Newly released body camera footage shows 13-year-old Adam Toledo in the final moments of his life, running from police down a Chicago alleyway at 2:38 a.m.
An officer, sprinting after him, can be heard on his body camera video yelling, “Stop, right f***ing now.” As Toledo stops and turns to the officer with his hands raised, the officer opens fire. Police said a gun was found a few feet away from the teen. An attorney for Toledo’s family said he wasn’t holding a gun when he was shot, but an attorney for the officer says Toledo was armed.
Toledo’s shooting — which occurred after a police foot chase, a practice the Department of Justice says can be dangerous and lead to compromised judgment — places new scrutiny on the department’s history of using force after chasing suspects.
Chicago Mayor Lori Lightfoot has called for a review of the city’s foot pursuit practices, a request that advocates and oversight groups have recommended for years.
Sarah Yousuf, associate director of city and county policy for the Community Renewal Society, said, “Words don’t really describe how horrific it is that now, a 13-year-old has lost his life, despite the fact that organizations such as ours… have been advocating and fighting for just a policy like a foot pursuit policy which CPD has resisted.”
Frank Chapman, the executive secretary of the National Alliance Against Racist and Political Repression, said, “I think that Lightfoot is late.” He advocates for greater accountability and civilian oversight of policing and noted that Toledo’s death draws parallels with prior Chicago police killings of Black and brown teenagers who were running from police.
Dakota Bright, a 15-year-old freshman at Robeson High School, was killed while running from police in 2012. An autopsy found that a police officer shot him in the back of the head.
The city’s Independent Police Review Authority determined the shooting was “unprovoked and unwarranted” and recommended the officer be fired. The Chicago Police Board, however, cleared the officer of wrongdoing and approved him to return to work.
The Chicago Sun-Times reported that after that decision was issued, Bright’s mother, Panzy Edwards said she broke down crying. She told the publication her first thought was, “My baby died in vain.”
Chapman said that when such similar incidents repeat, “It feels like injustice.
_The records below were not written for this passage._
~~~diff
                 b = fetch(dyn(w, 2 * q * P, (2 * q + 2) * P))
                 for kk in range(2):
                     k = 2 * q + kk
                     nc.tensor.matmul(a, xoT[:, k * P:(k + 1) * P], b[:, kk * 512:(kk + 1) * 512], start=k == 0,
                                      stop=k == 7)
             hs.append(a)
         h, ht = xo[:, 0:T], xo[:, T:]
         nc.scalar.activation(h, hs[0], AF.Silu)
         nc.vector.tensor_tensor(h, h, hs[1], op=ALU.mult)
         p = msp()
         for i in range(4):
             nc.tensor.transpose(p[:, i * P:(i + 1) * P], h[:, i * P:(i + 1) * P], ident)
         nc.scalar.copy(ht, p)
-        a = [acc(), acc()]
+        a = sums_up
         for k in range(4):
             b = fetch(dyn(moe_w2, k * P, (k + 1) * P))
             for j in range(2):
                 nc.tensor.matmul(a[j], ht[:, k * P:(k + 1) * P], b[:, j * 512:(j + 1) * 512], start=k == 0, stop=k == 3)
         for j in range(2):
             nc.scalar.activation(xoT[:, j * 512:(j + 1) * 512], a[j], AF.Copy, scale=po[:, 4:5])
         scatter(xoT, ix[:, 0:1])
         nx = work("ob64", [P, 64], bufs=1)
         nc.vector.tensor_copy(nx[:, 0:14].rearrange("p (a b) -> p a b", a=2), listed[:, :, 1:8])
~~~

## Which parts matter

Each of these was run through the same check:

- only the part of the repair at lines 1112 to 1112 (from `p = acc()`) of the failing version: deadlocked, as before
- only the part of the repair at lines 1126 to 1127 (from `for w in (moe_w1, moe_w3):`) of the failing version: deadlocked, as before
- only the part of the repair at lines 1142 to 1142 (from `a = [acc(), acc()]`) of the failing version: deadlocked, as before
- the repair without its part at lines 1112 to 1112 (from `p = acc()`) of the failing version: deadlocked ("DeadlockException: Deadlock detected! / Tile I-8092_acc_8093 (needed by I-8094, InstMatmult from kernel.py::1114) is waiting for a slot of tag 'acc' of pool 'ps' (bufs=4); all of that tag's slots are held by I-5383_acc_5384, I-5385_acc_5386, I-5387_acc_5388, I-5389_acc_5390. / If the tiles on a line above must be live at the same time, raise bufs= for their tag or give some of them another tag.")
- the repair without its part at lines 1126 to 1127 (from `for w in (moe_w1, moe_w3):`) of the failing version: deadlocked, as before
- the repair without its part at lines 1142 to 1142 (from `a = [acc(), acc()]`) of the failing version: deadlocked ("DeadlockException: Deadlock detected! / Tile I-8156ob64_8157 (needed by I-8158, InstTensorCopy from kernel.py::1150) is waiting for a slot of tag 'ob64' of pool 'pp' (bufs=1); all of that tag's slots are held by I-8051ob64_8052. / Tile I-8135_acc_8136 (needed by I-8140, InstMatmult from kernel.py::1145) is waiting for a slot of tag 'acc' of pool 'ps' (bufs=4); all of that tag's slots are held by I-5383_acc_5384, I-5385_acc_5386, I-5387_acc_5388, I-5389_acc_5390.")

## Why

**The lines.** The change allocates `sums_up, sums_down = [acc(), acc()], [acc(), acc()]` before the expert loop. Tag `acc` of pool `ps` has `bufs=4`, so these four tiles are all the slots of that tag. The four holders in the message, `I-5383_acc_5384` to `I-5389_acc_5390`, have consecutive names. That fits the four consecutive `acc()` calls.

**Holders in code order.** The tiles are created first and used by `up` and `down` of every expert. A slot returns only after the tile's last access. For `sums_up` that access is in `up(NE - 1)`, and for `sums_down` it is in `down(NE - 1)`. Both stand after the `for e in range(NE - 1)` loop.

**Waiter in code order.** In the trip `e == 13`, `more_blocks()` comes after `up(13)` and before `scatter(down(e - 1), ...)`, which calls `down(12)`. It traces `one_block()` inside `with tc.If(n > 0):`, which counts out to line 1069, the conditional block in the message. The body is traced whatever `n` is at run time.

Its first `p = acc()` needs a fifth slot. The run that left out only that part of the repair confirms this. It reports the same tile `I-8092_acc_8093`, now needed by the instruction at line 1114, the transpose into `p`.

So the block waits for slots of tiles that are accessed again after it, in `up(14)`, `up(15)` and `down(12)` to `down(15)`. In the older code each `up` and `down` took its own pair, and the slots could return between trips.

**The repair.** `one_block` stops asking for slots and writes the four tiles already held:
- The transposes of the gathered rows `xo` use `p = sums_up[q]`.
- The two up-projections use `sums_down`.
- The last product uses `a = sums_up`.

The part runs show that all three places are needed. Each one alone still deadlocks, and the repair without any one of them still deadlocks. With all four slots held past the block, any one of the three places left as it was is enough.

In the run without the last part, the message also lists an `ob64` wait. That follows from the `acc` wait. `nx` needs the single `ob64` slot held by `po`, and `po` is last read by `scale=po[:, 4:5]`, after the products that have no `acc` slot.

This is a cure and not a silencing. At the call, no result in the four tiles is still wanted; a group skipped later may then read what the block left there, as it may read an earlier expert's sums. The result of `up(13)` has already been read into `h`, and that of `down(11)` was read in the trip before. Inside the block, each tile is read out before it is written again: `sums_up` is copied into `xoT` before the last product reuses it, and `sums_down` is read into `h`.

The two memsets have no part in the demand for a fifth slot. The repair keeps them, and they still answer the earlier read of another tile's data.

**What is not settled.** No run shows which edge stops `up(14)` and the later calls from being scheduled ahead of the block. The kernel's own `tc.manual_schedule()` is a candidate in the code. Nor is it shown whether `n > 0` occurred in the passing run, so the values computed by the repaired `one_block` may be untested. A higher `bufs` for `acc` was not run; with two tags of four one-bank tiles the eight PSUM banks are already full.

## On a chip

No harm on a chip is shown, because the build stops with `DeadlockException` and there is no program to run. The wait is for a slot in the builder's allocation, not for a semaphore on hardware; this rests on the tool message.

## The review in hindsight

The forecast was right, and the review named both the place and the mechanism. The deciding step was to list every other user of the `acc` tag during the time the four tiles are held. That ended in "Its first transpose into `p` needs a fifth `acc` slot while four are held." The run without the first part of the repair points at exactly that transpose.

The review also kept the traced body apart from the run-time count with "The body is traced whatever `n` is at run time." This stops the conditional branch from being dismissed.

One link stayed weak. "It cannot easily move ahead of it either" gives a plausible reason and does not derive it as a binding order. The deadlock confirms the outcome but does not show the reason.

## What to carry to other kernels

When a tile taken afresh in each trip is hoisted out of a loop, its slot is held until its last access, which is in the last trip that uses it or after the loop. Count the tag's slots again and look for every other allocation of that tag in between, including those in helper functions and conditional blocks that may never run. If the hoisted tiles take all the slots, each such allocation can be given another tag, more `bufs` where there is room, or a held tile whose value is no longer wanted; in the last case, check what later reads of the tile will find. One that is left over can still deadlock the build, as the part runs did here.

It feels like police crimes perpetrated against us with impunity.”
A 2017 report from the Department of Justice found that foot pursuits are “inherently dangerous” and pose risks to both officers and the public because officers can experience fatigue or adrenaline, which can compromise their ability to make sound judgments or use less force as the threat diminishes.
The report wrote of Chicago police, “We found that officers engage in tactically unsound and unnecessary foot pursuits and that these foot pursuits too often end with officers unreasonably shooting someone—including unarmed individuals.”
The Justice Department opened its investigation into the Chicago Police Department after the 2014 death of 17-year-old Laquan McDonald, who was shot and killed by Chicago police officers after running from police who chased him in their cars. Video of the incident shows police shooting McDonald, who was carrying a knife in one hand as he walked down the street.
In 2017, the state of Illinois filed a lawsuit against the city of Chicago, saying they wanted to prohibit Chicago police “from engaging in a repeated pattern of using excessive force, including deadly force, and other misconduct that disproportionately harms Chicago’s African American and Latino residents.”
The suit argued that Chicago police officers engaged a “repeated pattern of using deadly force against suspects fleeing on foot who pose no immediate danger to anyone.”
As part of that lawsuit, a judge ordered the city to comply with five years of monitoring by an independent group. The monitoring group said that last year, Chicago police issued a training bulletin and retrained its officers on preferred tactics for foot pursuits.
The monitoring group said that while the training bulletin met requirements, “interviews with officers continue to demonstrate there has not been the requisite buy-in, particularly with officers who have served for longer periods of time.” The monitoring group wrote, “There is a sense that these concepts go against the culture of the organization and will take reinforcement at all levels of the organization.”
The monitor also determined on March 5 that in addition to training, the department should adopt a foot pursuit policy — a recommendation that echoed one made four years ago by the Justice Department.
In its 2017 report, the Justice Department wrote, “CPD has long had detailed policies regarding vehicle pursuits. It does not have a foot pursuit policy. It should. In addition to not having a policy, CPD has not taken corrective action to address problematic foot pursuits. This puts officers and the public in danger and results in unreasonable uses of force.”
The Chicago Police Department’s audit division found that the department conducted on average about seven foot pursuits each day. From March 1, 2020, to December 31, 2020, Chicago police took part in 1,301 foot pursuits, 29% of which resulted in a use of force, the independent monitor found. Of those foot pursuits, 20 resulted in the use of deadly force.
After the independent monitor released its most recent report, the Chicago Police Department said in a statement that while “much work remains to be done,” the department has implemented significant reform measures, including additional in-service training.
The statement said, “The City and CPD remain committed to fulfilling not only the requirements delineated by the consent decree, but to going above and beyond what is outlined toward making the Department a true leader in police reform.”